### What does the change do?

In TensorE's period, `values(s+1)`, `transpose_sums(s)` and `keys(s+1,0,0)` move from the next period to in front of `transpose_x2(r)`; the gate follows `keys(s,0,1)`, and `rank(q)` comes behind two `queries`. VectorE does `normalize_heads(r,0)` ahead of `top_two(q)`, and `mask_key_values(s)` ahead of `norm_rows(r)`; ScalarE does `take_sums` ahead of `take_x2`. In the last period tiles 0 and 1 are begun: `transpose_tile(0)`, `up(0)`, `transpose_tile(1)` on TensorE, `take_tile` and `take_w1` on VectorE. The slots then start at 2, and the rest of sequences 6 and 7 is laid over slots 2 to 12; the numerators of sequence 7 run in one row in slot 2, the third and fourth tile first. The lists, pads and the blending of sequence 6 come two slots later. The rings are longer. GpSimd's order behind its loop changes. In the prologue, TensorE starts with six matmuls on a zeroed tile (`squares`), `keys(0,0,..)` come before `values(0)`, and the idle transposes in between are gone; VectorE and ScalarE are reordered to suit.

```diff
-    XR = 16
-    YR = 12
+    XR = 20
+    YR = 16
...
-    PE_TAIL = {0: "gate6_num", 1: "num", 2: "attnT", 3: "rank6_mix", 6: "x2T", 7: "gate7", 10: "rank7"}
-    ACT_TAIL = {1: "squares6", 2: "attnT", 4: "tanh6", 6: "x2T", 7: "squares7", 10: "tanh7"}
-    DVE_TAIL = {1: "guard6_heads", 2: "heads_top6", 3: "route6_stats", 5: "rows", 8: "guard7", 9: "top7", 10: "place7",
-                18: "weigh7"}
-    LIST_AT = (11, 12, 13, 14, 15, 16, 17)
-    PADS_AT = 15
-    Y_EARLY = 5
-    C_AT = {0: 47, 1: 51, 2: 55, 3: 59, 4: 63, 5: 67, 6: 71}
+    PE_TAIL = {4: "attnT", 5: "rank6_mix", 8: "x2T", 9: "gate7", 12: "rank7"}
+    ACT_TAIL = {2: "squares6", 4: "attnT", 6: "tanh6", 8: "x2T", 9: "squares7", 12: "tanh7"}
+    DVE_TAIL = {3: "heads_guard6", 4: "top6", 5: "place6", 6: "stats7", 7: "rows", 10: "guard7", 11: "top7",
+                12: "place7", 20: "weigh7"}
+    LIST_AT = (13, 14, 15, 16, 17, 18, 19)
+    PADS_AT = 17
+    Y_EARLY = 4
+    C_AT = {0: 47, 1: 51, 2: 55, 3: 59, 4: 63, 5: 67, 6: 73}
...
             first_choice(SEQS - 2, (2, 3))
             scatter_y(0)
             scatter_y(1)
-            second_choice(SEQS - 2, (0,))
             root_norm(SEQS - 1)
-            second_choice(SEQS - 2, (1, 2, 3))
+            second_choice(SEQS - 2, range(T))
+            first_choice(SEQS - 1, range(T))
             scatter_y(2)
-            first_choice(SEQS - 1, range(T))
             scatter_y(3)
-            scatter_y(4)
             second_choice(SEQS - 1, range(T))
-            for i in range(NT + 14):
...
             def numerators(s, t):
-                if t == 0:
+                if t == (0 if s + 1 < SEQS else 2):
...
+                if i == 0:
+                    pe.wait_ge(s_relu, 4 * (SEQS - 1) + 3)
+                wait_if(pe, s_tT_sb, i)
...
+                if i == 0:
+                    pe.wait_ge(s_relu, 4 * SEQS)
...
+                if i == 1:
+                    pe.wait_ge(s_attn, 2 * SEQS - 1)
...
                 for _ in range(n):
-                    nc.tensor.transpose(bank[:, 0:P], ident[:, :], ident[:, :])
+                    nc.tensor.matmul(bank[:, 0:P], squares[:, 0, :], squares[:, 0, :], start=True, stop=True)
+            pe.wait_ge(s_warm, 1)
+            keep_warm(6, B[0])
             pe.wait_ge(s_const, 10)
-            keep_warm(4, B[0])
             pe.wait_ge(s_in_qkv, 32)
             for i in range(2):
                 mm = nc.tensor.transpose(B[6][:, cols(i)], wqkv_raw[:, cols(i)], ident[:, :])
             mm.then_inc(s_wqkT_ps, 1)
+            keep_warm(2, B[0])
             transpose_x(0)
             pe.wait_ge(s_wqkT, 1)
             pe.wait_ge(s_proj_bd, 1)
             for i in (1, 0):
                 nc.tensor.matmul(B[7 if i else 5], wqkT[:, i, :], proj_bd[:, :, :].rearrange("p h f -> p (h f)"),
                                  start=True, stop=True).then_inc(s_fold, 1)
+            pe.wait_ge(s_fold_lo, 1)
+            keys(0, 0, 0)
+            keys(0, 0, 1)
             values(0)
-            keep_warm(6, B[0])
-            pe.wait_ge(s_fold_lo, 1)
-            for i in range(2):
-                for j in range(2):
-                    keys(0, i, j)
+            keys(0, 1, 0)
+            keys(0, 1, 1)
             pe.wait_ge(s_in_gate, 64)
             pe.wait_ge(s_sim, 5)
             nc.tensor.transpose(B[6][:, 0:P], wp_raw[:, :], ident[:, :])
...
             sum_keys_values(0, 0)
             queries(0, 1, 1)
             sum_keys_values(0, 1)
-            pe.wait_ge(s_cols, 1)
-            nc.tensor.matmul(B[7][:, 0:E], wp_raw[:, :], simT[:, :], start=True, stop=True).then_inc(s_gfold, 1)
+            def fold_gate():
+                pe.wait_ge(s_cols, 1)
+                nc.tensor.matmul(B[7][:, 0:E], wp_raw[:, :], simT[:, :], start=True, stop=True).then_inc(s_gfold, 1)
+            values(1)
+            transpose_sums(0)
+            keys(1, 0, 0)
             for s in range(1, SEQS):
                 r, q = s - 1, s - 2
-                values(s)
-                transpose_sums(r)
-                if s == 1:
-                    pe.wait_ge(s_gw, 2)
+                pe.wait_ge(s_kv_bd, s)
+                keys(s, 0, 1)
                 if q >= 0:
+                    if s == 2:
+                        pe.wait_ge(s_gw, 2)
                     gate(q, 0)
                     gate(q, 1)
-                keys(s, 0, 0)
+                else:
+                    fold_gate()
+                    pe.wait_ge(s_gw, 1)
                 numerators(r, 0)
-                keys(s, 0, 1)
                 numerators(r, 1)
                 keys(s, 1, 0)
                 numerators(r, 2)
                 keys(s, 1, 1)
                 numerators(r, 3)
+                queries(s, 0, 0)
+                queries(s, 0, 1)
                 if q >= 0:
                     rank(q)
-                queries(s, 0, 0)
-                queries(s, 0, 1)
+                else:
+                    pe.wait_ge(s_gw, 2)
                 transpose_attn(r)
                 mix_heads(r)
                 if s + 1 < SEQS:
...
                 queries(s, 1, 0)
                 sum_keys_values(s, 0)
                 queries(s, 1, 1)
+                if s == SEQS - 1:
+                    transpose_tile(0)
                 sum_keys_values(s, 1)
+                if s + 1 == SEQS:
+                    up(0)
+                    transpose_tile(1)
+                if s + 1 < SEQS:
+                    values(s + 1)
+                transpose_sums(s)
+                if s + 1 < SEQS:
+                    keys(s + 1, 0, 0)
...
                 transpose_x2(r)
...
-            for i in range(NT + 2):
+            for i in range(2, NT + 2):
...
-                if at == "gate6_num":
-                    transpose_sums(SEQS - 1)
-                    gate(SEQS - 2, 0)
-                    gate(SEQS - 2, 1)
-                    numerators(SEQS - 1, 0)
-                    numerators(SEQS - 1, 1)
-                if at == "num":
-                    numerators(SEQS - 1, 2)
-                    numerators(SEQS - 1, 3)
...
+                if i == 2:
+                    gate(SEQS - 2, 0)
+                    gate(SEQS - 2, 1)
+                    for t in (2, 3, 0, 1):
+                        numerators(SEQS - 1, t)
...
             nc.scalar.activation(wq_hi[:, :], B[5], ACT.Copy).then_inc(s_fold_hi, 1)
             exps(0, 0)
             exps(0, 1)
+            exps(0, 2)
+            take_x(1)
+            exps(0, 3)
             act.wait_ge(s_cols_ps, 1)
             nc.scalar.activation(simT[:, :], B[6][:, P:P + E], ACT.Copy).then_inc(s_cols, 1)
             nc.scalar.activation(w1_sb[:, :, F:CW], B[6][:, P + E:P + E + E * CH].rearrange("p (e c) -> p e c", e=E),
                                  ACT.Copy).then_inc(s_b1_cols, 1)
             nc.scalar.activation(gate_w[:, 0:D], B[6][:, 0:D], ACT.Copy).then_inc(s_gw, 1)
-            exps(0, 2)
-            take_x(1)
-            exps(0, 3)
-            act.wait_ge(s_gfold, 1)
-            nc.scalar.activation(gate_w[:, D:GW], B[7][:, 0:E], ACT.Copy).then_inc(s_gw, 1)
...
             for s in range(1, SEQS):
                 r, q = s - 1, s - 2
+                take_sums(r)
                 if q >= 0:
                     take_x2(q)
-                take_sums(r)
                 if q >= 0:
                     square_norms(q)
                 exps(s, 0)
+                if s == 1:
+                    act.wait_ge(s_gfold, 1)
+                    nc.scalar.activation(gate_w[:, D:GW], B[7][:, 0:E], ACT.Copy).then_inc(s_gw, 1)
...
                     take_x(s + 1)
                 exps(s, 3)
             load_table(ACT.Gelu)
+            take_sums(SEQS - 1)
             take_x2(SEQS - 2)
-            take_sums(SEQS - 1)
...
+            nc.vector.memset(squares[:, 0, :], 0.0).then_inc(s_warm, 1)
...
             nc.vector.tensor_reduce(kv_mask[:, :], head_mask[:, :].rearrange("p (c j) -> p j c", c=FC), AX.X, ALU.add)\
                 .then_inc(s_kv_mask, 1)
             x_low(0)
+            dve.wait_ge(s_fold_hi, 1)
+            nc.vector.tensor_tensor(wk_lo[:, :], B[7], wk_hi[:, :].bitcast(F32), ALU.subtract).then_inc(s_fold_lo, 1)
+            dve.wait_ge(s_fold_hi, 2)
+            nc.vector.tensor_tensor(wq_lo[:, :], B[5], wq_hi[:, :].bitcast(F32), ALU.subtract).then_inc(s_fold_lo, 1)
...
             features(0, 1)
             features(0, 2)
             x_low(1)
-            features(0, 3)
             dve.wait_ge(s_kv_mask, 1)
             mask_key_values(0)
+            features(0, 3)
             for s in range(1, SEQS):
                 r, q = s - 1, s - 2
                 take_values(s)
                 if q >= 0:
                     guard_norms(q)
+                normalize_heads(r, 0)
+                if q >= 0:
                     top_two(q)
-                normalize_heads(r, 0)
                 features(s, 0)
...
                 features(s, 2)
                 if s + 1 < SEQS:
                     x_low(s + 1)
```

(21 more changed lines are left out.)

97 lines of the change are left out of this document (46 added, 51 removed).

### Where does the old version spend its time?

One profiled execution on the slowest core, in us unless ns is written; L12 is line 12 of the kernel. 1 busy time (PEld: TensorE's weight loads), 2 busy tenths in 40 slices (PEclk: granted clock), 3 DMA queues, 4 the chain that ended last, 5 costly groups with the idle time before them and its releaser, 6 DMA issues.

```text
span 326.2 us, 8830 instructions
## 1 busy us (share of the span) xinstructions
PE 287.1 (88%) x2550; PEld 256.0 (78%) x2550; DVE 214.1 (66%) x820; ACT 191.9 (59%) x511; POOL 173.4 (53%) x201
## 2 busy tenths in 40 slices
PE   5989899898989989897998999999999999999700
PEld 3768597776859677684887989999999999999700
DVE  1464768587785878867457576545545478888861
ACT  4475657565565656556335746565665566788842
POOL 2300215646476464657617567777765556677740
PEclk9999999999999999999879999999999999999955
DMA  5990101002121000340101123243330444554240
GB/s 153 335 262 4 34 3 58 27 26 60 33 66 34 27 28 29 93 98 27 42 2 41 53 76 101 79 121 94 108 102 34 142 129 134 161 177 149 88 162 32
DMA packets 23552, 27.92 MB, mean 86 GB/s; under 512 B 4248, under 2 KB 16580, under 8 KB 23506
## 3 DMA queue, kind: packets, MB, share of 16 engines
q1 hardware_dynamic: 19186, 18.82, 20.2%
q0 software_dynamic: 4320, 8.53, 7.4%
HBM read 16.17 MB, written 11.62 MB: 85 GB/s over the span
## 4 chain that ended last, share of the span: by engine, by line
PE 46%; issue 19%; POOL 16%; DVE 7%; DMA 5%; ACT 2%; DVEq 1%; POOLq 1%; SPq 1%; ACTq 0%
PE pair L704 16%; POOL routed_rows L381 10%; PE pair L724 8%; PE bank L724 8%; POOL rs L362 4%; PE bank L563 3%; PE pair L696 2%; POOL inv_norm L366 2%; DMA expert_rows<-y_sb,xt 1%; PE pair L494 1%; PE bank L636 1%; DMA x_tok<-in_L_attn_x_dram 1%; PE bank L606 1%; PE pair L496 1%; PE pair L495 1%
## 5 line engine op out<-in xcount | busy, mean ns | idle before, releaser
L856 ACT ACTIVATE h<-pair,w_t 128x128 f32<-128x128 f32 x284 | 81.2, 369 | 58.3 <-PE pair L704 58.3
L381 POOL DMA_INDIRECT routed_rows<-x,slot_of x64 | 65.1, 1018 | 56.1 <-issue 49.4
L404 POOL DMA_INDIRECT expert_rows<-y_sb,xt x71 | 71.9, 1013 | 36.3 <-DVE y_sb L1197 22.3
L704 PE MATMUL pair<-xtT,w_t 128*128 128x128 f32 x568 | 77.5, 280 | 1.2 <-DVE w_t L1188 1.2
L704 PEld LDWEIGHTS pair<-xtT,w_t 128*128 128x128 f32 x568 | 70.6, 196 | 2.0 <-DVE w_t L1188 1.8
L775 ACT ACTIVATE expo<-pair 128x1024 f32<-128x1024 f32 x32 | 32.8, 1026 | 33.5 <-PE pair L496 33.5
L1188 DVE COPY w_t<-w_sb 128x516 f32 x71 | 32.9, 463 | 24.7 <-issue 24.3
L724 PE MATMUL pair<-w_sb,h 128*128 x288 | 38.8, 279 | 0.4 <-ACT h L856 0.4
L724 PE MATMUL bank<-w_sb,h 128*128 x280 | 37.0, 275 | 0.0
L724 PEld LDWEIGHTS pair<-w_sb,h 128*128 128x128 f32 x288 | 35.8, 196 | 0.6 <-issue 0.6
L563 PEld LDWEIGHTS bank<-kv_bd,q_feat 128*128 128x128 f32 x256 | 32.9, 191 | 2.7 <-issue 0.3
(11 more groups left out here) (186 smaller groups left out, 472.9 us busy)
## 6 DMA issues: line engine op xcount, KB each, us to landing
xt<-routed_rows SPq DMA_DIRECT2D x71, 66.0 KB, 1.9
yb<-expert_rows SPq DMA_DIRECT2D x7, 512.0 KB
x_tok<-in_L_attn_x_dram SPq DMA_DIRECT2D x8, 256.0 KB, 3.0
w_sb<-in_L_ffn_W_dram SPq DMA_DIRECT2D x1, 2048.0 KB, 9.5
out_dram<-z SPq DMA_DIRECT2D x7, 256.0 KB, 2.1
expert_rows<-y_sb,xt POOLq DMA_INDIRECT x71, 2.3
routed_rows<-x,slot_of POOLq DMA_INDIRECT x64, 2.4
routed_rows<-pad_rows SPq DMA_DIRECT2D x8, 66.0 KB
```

# WHAT YOU WILL DO
In the material above, tally the lines that include the word "packets" and give only that figure.

# RESULT
2